Guerra e Risco Fiscal Impulsionam Taxas dos CDBs em Março
O mês de março foi marcado por uma reprecificação no mercado de renda fixa brasileiro, impulsionada por um cenário externo adverso e incertezas fiscais domésticas. Os bancos precisaram elevar os prêmios oferecidos nos Certificados de Depósito Bancário (CDBs) para atrair investidores, afetando todas as classes de papéis.
De acordo com levantamento feito pela Quantum Finance, os CDBs pós-fixados com vencimento em 36 meses pagaram, em média, 100,54% do CDI em março, contra 100,22% em fevereiro. Já os papéis de 24 meses tiveram sua média subir de 100,17% para 100,56% do CDI.
Cenário Externo e Risco Fiscal
A abertura nas taxas dos CDBs foi um reflexo de uma conjunção de fatores globais e locais que forçaram a curva de juros para cima. O conflito entre Irã e Estados Unidos gerou aversão ao risco, enquanto a percepção de risco fiscal no Brasil agravou o quadro.
Os especialistas apontam que as dúvidas sobre o controle da dívida pública brasileira cresceram, fazendo com que os bancos precisem competir com o Tesouro e pagar mais para atrair investidores.

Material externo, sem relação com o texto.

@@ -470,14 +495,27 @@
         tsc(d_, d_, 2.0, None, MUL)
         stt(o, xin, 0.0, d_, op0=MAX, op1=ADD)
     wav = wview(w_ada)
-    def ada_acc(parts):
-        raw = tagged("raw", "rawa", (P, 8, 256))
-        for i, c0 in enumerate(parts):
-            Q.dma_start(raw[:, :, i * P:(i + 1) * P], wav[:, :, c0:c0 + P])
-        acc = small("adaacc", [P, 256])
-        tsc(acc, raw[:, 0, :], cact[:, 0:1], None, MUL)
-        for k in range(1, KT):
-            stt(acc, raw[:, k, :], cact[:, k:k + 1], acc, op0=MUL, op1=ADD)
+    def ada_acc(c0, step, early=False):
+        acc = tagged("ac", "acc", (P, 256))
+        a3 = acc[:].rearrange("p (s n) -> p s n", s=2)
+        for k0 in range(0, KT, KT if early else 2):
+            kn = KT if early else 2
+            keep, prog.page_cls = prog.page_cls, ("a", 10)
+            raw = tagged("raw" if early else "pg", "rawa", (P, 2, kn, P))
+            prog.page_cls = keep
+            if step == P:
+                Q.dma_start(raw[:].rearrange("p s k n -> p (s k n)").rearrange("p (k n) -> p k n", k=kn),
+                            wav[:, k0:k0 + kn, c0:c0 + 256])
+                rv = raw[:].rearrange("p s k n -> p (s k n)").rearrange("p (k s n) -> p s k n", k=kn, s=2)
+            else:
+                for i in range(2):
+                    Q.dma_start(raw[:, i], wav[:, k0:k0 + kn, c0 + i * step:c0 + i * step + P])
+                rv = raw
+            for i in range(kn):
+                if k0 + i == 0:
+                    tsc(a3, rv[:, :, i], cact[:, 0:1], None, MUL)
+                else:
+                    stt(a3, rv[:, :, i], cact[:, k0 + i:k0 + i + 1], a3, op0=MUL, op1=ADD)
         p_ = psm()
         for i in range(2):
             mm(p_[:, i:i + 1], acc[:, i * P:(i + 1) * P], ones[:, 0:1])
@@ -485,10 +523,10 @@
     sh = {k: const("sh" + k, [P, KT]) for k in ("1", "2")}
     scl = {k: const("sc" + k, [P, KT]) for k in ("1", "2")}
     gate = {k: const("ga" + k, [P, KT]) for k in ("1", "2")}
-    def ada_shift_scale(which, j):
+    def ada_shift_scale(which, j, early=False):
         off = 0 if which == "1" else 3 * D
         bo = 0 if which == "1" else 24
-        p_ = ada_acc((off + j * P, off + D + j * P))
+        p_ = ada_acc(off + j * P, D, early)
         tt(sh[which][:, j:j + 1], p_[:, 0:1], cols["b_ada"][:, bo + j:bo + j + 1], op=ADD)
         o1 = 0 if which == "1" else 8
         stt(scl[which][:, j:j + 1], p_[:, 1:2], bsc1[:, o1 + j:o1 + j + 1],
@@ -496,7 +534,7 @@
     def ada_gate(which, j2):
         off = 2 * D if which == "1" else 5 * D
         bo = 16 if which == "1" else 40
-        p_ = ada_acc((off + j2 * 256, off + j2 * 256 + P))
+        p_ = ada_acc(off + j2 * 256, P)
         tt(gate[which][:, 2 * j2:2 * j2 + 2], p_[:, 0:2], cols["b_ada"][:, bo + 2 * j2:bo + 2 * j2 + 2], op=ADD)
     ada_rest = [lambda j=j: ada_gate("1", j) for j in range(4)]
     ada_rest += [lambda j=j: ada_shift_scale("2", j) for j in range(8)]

Oportunidade Histórica, mas com Cautela
Com as taxas dos papéis atrelados à inflação atingindo patamares médios de IPCA + 7,81% para prazos mais longos, os especialistas consideram que se trata de uma oportunidade histórica, mas que exige cautela.
É importante considerar o risco do emissor, o prazo e a sensibilidade aos juros ao investir em CDBs. Além disso, os prefixados são vistos com cautela, pois são os que mais sofrem em cenários de deterioração fiscal ou estresse inflacionário.
Expectativa para Abril
A expectativa é de que a curva de juros encontre certa acomodação em abril, com os especialistas projetando que o mercado já fez grande parte do ajuste e não prevendo uma nova grande abertura de curva no curto prazo.

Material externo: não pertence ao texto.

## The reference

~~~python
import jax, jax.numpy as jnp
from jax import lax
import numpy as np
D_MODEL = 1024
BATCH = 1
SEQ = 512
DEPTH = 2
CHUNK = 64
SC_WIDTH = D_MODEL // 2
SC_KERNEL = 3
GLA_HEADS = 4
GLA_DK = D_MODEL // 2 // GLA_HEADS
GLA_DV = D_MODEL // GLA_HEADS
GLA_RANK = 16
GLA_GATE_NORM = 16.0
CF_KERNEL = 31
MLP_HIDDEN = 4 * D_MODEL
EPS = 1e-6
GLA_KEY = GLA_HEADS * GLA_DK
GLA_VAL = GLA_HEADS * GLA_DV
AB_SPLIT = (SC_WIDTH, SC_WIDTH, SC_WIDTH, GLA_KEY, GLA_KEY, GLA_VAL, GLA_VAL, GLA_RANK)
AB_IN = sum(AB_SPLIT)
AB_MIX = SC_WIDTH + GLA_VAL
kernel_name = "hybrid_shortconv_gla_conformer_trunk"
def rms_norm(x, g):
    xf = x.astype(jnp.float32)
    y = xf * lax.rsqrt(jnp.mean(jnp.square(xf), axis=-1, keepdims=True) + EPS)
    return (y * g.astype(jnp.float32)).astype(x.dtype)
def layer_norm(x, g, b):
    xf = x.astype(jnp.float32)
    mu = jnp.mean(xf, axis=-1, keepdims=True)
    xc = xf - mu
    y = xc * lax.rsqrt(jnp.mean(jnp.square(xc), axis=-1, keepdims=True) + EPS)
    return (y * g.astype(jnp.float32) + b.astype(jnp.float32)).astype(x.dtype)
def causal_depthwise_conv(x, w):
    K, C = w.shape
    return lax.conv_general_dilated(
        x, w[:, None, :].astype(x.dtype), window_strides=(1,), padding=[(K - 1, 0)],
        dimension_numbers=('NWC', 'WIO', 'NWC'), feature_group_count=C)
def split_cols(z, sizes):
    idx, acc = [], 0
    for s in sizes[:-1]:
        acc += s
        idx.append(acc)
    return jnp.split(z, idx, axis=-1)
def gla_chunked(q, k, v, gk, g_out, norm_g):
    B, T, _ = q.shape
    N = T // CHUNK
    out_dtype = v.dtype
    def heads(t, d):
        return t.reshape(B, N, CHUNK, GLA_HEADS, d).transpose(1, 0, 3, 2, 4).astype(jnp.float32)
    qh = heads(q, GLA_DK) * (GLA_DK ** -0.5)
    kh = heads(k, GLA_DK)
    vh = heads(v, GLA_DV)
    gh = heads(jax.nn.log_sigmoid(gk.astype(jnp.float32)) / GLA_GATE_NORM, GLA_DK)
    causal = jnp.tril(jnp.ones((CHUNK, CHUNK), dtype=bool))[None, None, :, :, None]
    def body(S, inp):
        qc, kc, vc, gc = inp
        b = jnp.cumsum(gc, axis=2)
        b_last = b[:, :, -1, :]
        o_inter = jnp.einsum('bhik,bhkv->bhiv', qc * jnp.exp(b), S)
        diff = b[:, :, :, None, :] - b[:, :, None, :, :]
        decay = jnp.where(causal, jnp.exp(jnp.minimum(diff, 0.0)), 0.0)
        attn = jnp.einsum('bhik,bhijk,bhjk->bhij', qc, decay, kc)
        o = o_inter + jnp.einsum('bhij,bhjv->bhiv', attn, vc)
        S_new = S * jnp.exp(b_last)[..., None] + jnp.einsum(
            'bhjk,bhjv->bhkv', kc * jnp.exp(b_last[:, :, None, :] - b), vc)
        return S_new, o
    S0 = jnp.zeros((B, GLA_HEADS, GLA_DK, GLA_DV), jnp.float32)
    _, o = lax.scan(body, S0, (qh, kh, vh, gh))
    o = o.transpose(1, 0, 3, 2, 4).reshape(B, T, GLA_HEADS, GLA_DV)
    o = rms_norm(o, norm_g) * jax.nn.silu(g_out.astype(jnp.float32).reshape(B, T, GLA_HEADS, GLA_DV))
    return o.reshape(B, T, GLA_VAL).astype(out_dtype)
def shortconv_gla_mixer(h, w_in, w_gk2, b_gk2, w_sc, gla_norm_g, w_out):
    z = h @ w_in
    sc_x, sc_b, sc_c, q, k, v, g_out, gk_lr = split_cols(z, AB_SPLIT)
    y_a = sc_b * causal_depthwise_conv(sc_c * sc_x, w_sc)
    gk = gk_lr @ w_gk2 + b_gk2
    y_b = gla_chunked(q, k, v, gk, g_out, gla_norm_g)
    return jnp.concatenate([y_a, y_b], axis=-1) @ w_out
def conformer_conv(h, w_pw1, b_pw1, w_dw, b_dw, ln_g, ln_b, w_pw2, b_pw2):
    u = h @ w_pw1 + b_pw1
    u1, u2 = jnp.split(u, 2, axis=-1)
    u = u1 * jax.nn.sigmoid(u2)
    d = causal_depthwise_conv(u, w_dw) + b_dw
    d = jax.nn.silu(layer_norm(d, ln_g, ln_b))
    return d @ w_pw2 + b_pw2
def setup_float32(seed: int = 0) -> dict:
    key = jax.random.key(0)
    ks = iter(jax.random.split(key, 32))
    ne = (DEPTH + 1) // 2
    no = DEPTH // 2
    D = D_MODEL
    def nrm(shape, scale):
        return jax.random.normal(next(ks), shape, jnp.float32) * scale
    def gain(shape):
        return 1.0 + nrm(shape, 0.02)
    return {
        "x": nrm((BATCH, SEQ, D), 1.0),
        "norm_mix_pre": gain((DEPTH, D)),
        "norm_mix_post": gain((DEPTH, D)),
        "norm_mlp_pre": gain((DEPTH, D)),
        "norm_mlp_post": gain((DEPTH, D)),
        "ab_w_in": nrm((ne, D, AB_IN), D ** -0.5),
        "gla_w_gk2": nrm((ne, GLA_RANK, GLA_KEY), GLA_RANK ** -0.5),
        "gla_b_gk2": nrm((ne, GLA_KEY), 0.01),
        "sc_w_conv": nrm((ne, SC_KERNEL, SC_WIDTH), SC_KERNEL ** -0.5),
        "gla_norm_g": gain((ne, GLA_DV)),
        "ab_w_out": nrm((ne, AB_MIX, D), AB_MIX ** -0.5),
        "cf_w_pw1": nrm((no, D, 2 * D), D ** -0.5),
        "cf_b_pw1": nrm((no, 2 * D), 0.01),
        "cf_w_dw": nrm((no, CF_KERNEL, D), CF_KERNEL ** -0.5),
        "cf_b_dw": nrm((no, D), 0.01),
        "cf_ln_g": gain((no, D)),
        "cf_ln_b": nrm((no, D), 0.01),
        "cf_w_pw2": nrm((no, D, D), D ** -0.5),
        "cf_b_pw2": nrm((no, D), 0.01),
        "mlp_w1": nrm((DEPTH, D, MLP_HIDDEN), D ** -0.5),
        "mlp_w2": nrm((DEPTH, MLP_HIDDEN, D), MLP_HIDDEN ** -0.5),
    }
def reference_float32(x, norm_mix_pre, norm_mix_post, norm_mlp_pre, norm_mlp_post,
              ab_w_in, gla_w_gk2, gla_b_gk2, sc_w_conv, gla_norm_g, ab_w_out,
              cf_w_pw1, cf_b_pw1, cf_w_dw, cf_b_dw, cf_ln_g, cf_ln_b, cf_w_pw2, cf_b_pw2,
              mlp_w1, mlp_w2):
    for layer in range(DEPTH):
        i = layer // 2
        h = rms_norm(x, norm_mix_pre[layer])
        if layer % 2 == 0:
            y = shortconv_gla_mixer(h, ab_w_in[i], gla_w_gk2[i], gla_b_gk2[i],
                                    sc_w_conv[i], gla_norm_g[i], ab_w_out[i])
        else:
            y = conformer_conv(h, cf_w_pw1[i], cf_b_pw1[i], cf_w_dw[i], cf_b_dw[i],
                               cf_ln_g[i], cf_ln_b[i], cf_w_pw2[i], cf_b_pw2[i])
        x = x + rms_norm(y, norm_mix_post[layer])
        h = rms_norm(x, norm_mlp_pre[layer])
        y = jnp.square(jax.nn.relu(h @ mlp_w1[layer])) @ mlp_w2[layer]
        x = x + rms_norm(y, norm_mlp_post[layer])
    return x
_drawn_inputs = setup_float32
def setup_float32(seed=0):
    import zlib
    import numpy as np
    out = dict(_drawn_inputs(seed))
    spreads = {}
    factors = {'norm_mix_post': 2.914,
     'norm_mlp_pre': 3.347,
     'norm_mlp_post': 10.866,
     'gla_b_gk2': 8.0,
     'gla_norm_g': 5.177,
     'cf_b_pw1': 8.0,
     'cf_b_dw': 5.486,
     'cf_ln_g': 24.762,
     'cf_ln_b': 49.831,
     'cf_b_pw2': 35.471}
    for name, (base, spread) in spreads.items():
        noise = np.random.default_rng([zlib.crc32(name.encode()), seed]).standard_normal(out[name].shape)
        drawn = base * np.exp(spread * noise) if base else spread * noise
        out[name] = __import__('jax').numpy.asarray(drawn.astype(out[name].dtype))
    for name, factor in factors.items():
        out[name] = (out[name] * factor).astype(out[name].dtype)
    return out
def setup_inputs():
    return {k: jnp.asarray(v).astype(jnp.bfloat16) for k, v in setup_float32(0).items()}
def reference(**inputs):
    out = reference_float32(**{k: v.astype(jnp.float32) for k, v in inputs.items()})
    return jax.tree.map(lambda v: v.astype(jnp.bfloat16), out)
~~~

No entanto, movimentos consistentes de recuo nas taxas dependerão de fatores externos e, principalmente, de sinais claros na agenda fiscal doméstica, o que é desafiador em um contexto pré-eleitoral.

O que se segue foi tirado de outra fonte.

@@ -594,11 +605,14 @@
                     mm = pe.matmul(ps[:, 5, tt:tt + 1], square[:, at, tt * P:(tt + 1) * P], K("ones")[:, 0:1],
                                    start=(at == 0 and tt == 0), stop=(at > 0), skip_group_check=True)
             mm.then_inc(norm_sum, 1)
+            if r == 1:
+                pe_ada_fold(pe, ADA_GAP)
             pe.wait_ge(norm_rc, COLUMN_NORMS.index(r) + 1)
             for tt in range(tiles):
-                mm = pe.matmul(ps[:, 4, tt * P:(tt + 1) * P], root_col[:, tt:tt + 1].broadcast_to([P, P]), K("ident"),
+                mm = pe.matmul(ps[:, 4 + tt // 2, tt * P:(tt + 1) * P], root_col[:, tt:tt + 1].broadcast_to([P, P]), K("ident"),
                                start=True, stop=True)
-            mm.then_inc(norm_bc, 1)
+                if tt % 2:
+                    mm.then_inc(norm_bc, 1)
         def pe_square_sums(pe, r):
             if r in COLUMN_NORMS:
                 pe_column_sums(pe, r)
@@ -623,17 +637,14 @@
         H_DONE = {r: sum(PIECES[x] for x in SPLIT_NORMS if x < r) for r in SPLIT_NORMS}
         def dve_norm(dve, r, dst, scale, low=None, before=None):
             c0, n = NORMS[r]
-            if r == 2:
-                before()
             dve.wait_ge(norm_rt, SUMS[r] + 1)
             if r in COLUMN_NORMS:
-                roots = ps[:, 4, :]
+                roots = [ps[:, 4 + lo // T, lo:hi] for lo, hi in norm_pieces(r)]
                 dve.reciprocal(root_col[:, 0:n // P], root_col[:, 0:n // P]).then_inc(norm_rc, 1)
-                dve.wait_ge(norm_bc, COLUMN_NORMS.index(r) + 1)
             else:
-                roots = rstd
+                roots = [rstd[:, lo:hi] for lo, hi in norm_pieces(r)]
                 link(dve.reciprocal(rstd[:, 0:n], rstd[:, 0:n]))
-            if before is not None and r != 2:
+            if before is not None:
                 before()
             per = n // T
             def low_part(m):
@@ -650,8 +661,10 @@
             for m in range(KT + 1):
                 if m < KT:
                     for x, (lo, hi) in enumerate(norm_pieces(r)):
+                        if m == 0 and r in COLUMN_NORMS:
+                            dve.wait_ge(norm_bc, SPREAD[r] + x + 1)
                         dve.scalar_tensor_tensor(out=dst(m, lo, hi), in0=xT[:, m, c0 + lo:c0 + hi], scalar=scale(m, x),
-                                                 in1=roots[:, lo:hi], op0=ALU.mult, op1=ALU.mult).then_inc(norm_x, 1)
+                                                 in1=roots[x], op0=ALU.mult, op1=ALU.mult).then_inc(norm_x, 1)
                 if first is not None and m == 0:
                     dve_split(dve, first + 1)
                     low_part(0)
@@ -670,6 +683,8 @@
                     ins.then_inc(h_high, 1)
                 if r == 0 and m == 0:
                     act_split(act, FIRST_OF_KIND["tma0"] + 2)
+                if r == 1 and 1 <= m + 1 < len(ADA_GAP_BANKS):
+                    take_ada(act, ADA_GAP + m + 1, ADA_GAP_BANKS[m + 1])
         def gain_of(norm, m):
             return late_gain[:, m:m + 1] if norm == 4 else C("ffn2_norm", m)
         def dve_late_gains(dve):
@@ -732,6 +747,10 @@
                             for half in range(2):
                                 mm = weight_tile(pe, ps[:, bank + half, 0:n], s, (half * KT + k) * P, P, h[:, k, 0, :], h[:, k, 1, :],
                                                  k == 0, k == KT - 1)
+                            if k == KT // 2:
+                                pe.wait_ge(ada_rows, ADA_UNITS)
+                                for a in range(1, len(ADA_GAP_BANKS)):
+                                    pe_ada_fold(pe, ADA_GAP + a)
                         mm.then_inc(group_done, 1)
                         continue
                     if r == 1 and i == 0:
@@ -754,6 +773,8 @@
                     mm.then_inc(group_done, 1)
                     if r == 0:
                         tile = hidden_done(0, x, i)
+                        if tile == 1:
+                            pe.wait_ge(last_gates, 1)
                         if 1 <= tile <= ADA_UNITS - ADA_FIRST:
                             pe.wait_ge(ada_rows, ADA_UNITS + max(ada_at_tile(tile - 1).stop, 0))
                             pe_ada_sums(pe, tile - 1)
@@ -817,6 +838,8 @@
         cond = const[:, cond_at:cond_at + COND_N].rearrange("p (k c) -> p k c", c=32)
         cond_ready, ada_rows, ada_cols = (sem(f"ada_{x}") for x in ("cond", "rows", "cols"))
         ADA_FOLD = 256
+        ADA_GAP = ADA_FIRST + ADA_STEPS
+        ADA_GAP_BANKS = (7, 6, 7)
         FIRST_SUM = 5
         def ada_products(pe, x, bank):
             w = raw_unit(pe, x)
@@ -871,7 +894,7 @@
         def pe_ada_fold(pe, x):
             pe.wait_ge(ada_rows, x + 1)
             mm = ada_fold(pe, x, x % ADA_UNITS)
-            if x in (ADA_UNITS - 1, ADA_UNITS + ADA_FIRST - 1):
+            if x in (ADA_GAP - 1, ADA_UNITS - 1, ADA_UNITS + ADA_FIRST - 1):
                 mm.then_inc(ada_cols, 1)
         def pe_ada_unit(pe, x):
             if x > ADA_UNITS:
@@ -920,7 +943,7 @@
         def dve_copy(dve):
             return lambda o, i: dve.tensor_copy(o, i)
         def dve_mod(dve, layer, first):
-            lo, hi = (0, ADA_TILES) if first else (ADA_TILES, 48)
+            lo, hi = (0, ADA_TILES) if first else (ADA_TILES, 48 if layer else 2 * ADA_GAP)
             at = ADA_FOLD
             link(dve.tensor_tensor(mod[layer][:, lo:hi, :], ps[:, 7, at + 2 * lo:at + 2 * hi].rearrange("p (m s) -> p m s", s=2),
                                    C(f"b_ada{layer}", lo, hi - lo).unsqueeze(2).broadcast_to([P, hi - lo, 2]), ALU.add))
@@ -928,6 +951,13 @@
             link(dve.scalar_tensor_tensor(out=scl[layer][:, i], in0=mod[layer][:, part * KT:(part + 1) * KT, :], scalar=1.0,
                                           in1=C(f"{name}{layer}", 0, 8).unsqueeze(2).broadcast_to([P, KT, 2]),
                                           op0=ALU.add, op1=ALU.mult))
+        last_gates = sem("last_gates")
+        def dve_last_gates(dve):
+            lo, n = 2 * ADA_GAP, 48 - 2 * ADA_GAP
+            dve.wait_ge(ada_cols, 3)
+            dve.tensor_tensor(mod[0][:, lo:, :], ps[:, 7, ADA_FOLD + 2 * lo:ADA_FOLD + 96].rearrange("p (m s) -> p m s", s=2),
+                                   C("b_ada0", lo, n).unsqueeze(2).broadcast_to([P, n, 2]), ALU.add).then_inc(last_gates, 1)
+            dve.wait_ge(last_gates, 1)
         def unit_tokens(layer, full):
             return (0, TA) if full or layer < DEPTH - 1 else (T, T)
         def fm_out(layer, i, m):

- Os investidores devem considerar o risco do emissor e o prazo ao investir em CDBs.
- Os prefixados são vistos com cautela devido à sua sensibilidade aos juros e ao risco de deterioração fiscal.
- A expectativa é de que a curva de juros encontre certa acomodação em abril, mas com cautela em relação a fatores externos e à agenda fiscal doméstica.